The world is a massive waiting room, and I am the most impatient person waiting to be called out.
I've always hated the way the sun rises in Kanagawa. The light reflecting off the sea seems to force optimism upon every soul, but to me, it's nothing more than a reminder that I have to endure another day with lungs that feel like they're filled with glass shards. Breathing is something people do automatically, a trivial reflex. But for me, every scatter of air is an exhausting, monumental project.
I have to be fully conscious to pull the oxygen in, feeling it grate against my dry throat, hearing it crinkle inside my chest like footsteps on dead leaves—like a worn-out radio broadcast struggling to find a signal in the middle of a silent storm. Every breath is the friction of rusted metal, demanding my life as payment.
That afternoon, I sat in the stifling hospital lobby. My eyes were fixed on the television in the corner of the room, broadcasting the evening news in an irritatingly flat voice.
"Cases of lung complications in teenagers have risen sharply... The main factor remains dominated by long-term tobacco consumption started at an early age..."

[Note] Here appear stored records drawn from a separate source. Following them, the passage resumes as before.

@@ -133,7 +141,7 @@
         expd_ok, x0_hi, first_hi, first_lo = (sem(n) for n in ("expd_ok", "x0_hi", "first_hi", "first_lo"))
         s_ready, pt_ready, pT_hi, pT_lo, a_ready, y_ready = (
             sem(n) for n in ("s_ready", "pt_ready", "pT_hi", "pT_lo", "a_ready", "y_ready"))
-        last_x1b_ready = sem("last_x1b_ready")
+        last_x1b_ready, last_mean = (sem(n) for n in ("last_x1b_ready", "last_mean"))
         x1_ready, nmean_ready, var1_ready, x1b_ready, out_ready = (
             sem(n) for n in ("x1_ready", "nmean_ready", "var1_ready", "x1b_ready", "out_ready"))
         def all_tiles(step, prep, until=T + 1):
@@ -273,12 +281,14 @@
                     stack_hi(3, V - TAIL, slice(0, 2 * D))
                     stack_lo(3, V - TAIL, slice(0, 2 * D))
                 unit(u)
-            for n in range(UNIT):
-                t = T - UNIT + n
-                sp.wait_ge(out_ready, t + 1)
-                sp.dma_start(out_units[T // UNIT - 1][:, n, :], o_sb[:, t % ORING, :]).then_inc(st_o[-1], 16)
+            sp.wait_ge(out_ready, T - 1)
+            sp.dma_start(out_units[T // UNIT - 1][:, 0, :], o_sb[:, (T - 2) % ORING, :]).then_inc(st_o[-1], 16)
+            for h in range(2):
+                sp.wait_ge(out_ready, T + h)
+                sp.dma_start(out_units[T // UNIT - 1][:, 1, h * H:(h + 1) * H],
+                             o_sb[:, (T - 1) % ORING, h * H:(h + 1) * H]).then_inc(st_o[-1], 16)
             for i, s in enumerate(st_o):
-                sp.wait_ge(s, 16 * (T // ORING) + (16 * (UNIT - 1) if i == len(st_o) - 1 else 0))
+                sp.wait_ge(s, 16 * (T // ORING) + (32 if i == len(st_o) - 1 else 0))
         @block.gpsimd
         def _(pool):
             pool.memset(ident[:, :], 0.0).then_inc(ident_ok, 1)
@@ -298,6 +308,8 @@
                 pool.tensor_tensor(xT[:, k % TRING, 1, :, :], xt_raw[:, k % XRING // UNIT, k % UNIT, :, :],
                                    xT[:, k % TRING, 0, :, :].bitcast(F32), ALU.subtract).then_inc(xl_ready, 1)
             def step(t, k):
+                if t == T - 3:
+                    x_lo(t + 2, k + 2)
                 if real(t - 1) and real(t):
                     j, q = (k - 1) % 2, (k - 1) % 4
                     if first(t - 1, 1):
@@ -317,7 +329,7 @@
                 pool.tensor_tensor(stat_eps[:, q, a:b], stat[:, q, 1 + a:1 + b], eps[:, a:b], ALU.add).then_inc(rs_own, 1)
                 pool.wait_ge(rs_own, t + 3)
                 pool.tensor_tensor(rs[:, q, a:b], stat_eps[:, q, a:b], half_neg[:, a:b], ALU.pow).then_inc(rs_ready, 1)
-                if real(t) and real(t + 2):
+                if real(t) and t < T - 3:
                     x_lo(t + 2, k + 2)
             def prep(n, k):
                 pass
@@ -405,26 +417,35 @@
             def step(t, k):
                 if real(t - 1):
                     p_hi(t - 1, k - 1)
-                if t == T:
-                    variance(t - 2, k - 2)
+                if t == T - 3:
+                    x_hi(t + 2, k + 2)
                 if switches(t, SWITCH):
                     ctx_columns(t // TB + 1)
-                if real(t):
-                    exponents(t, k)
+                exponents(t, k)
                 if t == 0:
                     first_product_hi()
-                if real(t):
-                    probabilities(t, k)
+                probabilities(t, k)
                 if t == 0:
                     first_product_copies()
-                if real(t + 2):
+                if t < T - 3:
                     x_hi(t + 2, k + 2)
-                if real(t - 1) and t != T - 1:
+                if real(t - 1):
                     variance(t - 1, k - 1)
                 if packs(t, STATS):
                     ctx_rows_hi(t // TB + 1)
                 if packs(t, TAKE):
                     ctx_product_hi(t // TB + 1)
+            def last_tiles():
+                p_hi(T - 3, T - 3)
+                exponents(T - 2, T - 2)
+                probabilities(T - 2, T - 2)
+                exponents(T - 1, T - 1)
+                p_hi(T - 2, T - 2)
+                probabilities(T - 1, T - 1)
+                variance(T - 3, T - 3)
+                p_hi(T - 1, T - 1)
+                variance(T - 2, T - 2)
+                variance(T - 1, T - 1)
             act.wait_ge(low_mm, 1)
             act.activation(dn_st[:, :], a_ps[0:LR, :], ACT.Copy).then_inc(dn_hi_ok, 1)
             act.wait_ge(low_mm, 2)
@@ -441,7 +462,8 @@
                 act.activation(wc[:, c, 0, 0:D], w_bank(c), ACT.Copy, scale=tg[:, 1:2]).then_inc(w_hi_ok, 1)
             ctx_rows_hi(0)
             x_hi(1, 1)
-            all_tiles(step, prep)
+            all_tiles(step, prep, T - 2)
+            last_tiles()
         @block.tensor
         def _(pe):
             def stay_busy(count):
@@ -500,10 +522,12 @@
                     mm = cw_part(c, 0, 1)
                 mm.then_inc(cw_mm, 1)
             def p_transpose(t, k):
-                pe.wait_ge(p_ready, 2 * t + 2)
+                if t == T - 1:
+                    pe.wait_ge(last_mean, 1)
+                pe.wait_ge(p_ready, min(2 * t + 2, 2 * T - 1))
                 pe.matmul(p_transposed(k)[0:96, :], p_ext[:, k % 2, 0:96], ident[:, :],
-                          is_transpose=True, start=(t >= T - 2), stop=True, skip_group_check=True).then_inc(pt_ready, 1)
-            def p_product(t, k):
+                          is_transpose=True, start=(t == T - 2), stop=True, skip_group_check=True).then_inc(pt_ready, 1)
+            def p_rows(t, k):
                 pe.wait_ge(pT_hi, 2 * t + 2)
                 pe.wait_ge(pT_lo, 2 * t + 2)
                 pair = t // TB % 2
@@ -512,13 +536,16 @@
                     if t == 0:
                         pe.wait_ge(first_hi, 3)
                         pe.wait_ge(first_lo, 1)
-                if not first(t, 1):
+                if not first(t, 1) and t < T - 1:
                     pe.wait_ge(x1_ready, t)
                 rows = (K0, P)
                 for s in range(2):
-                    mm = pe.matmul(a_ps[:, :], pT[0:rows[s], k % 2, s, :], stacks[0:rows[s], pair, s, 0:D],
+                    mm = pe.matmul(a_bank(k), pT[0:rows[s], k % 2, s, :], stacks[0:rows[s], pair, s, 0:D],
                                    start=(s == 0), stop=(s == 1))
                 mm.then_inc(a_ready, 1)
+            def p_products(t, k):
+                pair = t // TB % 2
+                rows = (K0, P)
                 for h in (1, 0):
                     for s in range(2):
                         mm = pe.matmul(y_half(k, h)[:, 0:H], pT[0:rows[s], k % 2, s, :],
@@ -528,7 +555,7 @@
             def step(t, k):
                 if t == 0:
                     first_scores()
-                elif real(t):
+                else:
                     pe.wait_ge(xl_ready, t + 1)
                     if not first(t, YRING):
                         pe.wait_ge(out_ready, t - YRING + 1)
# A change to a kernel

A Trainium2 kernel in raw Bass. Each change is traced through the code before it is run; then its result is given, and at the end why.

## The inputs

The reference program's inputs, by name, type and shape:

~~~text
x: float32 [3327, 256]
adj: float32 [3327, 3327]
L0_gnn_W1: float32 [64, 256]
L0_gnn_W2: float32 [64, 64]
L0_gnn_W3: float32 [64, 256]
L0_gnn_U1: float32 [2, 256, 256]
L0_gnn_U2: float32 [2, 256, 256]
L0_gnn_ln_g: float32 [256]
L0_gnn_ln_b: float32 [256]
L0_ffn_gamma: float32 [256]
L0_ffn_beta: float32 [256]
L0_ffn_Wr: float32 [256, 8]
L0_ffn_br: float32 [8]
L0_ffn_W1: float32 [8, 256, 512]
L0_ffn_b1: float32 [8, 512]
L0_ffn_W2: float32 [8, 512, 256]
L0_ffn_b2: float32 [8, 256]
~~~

I felt my jacket pocket, sensing the shape of the crumpled cigarette pack inside. I wanted to laugh, but all that came out was a sharp wheeze from my throat. Once, I felt powerful with every puff of tobacco, feeling like I was in control of my own destruction. As it turns out, I was just a fool digging my own grave with my own allowance. The news seemed to be judging me in public, announcing that I was the one who pieced together every fragment of my lung's collapse, cigarette by cigarette.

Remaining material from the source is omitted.